▶ _Activity_
From the records below, state how many lines hold the string "turned", without any other text.
* * * * * * *
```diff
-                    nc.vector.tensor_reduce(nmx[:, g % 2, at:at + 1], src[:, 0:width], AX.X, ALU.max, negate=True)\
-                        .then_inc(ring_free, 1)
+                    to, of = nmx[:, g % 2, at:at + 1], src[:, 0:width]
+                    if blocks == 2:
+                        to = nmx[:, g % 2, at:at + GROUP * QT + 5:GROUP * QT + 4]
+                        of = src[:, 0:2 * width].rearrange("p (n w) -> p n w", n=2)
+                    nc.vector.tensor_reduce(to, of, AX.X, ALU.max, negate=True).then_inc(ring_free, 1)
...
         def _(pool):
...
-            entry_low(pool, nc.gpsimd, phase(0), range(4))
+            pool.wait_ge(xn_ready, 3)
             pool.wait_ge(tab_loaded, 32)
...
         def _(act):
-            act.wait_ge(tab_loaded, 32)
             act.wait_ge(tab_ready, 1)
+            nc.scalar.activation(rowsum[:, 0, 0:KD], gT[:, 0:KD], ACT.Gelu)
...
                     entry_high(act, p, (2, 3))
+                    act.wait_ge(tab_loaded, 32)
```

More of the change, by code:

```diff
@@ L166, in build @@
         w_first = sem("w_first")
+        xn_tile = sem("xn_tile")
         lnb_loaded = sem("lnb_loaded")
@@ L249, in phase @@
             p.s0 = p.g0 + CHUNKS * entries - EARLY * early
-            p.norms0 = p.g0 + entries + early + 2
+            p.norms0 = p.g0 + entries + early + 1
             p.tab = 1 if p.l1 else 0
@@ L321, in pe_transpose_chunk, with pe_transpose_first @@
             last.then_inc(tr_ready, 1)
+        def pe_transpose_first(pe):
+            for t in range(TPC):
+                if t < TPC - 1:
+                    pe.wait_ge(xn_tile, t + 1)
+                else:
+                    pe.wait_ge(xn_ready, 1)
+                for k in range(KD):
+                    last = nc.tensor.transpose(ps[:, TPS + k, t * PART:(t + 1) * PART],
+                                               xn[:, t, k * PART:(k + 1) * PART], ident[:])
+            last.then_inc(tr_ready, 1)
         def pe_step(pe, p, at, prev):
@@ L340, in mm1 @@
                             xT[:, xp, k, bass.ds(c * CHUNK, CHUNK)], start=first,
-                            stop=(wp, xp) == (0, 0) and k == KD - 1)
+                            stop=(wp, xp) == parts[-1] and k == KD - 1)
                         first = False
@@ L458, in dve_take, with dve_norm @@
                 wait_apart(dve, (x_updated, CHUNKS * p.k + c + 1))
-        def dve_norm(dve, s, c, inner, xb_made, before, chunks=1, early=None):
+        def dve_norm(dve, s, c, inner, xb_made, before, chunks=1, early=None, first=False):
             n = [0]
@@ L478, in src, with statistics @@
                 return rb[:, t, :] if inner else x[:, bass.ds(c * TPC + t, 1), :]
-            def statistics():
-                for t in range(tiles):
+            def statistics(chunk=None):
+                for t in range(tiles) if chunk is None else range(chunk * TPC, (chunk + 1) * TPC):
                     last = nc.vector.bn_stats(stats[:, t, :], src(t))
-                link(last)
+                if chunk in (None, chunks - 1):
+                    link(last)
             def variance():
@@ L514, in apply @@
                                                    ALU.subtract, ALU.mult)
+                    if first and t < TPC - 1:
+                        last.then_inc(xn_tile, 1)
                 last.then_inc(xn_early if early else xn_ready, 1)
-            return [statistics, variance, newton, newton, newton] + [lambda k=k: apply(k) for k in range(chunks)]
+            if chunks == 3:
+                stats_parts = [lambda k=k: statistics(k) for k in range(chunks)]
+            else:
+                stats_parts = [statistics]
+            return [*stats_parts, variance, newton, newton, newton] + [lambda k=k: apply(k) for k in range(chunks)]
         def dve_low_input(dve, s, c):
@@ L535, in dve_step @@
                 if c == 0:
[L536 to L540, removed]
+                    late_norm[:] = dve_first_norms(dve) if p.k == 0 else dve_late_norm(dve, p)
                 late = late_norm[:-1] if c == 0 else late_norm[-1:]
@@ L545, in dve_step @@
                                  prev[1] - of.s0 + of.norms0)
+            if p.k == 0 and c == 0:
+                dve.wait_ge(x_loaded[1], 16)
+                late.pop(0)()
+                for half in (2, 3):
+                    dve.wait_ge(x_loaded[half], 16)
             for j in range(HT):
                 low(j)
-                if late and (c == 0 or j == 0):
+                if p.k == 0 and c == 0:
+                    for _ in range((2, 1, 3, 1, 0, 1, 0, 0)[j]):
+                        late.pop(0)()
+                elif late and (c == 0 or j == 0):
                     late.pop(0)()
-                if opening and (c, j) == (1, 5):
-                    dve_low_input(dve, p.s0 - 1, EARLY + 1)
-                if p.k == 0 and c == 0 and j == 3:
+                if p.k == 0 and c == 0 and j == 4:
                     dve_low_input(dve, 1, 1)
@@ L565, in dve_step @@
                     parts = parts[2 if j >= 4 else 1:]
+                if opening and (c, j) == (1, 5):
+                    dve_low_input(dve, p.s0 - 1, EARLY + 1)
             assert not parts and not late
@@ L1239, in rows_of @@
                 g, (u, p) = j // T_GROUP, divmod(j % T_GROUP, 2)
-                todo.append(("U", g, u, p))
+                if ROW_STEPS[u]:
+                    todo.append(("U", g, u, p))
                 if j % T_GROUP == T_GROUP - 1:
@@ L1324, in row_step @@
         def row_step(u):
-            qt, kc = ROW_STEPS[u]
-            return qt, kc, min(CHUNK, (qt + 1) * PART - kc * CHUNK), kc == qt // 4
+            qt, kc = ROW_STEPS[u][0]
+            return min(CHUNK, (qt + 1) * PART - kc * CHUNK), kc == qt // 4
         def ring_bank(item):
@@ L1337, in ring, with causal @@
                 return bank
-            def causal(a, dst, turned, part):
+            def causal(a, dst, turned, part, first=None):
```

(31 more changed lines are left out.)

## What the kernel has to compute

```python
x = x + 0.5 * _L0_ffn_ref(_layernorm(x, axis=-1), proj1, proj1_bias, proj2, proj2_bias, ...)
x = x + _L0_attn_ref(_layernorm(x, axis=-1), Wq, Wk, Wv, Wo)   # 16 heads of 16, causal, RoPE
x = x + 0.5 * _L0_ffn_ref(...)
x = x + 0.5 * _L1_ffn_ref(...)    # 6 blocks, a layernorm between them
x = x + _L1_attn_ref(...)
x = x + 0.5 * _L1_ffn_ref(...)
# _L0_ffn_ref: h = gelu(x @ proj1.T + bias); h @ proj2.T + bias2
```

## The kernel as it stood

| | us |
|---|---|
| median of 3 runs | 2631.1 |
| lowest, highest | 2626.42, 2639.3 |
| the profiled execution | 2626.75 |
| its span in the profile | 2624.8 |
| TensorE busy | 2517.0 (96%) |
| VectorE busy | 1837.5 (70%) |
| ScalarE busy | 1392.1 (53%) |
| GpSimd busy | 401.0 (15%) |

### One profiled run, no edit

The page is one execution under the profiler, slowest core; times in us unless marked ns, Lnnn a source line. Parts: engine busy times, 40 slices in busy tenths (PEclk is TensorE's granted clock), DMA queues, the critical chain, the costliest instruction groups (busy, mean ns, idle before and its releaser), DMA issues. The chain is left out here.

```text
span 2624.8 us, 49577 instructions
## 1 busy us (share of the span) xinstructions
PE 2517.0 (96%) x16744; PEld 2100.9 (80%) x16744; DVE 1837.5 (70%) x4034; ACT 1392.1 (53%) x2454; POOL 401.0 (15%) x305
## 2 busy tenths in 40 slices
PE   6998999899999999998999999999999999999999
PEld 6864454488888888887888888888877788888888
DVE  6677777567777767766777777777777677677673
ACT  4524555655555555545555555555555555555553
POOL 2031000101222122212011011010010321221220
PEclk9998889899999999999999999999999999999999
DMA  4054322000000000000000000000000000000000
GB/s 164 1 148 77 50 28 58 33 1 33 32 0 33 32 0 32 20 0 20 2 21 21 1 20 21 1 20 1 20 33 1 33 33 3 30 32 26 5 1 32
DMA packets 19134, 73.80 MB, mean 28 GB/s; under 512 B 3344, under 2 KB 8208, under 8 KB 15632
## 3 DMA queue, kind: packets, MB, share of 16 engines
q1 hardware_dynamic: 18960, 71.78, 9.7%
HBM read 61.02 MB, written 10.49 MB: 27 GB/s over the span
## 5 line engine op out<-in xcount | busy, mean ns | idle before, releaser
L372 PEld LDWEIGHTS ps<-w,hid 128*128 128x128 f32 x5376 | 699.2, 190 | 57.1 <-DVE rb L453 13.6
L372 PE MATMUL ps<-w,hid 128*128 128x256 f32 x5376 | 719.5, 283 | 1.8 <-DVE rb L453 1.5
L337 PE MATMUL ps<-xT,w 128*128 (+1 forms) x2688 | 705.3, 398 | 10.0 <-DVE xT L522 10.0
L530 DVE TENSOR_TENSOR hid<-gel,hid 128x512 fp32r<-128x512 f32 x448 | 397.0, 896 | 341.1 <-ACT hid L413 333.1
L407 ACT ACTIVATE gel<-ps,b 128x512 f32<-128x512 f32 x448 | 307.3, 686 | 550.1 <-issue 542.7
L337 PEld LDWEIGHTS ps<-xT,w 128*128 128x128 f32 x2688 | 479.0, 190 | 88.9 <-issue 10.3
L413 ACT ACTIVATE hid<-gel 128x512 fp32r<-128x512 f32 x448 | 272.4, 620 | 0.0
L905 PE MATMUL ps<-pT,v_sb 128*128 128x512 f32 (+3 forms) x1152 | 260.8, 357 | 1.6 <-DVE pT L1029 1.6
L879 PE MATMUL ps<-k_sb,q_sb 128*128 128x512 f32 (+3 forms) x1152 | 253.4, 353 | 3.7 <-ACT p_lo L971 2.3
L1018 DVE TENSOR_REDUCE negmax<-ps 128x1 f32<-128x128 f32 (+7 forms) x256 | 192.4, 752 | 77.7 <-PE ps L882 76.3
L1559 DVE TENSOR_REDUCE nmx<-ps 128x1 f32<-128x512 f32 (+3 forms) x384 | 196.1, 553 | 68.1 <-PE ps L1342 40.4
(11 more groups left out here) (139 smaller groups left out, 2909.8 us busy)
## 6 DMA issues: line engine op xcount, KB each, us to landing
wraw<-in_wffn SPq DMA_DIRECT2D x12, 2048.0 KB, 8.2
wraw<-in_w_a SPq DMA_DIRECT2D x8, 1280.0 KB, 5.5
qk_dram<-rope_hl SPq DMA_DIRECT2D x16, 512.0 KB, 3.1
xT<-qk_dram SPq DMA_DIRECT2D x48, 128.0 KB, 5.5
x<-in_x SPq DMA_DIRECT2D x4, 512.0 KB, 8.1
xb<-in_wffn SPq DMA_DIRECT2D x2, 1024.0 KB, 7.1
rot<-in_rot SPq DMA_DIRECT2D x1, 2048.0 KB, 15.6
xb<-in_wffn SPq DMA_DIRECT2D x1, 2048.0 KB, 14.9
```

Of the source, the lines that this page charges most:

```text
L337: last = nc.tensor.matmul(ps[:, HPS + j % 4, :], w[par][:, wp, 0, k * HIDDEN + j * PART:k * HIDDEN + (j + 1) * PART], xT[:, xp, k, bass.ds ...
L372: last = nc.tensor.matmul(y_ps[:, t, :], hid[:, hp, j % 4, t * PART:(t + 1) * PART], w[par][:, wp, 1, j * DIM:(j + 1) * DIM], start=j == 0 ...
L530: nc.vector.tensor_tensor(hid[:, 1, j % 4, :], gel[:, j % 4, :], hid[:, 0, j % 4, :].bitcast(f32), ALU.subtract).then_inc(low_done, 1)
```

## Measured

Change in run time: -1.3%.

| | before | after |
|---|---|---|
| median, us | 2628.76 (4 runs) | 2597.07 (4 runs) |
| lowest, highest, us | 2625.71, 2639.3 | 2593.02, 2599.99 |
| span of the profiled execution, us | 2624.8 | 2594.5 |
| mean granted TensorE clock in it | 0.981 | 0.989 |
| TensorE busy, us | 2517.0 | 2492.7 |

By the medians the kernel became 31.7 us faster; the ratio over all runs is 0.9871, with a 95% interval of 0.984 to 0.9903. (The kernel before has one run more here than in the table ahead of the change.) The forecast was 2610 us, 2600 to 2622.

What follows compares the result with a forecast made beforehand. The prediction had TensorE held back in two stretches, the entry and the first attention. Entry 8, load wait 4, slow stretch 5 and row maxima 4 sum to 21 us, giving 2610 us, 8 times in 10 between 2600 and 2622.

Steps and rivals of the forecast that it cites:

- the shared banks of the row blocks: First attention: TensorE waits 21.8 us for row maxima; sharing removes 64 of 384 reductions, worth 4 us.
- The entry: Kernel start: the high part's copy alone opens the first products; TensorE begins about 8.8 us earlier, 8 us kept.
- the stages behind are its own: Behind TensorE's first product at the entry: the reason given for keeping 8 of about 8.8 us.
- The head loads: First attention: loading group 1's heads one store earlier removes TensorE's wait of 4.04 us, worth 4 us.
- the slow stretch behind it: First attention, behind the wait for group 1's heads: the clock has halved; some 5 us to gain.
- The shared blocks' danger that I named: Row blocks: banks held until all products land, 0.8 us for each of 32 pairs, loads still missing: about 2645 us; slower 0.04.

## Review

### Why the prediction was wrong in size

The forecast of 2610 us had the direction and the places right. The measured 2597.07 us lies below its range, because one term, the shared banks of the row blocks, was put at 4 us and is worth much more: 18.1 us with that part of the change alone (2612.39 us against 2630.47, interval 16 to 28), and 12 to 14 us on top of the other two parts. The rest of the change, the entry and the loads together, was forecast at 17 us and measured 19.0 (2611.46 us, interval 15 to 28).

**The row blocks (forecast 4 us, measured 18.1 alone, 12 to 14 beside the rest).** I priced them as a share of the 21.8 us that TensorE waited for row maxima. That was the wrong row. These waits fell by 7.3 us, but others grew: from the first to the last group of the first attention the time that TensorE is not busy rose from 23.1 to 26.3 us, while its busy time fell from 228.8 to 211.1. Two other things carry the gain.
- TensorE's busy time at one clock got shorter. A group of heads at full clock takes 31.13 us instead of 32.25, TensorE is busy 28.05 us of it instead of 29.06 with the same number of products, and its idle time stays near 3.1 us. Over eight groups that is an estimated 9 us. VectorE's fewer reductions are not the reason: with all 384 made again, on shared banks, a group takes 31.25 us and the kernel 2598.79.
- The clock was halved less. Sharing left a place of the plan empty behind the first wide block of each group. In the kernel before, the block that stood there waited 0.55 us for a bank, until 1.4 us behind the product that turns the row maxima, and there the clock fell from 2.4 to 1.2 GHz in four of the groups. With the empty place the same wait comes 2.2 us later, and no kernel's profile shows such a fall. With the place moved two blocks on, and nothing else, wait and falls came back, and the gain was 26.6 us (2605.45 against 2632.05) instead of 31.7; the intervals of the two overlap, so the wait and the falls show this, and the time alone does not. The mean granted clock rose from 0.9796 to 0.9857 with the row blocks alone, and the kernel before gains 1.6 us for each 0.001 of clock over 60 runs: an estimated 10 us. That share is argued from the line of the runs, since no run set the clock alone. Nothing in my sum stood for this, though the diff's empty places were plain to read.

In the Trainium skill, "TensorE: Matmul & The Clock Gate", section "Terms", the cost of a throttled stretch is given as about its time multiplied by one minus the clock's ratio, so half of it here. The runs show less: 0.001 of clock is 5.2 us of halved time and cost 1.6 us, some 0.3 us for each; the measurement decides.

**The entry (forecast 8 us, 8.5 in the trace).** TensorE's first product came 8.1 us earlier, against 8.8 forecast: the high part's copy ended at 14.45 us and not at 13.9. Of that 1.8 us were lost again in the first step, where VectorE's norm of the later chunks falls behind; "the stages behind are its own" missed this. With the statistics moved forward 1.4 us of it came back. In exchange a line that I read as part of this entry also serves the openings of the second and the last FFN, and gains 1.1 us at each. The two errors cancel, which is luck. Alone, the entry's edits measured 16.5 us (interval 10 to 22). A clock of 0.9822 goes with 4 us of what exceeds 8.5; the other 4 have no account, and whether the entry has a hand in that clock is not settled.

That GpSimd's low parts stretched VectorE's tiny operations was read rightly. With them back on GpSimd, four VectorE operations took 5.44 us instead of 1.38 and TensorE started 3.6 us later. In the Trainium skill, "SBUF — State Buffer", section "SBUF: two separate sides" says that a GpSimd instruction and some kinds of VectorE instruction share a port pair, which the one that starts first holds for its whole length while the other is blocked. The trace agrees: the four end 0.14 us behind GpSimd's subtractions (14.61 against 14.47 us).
* * * * * * *
▶ _Reply to the task_
2